Records excerpted from a collection
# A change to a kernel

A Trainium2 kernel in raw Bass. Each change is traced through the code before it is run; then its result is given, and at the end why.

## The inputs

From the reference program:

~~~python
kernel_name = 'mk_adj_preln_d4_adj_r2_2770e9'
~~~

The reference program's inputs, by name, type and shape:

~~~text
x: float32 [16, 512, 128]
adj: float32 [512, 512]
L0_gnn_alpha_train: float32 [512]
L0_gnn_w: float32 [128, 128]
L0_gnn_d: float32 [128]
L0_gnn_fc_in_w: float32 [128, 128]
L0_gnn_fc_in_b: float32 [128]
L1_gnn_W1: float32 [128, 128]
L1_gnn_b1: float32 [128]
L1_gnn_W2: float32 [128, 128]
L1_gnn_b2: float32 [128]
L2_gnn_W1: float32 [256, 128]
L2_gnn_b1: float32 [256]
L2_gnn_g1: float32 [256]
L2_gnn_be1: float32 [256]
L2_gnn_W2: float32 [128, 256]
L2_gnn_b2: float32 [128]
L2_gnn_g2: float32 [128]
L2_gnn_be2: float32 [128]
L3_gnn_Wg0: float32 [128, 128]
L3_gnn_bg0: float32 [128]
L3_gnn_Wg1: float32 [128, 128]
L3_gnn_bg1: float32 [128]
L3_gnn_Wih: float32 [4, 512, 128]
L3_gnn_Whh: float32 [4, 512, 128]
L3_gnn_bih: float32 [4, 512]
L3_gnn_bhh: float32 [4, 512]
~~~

*Work item:*
In the records above, copy exactly the lines from the one that contains "L3_gnn_Wg0: float32 [128, 128]" through the last, and nothing else.

*Written reply:*
L3_gnn_Wg0: float32 [128, 128]
L3_gnn_bg0: float32 [128]
L3_gnn_Wg1: float32 [128, 128]
L3_gnn_bg1: float32 [128]
L3_gnn_Wih: float32 [4, 512, 128]
L3_gnn_Whh: float32 [4, 512, 128]
L3_gnn_bih: float32 [4, 512]
L3_gnn_bhh: float32 [4, 512]
~~~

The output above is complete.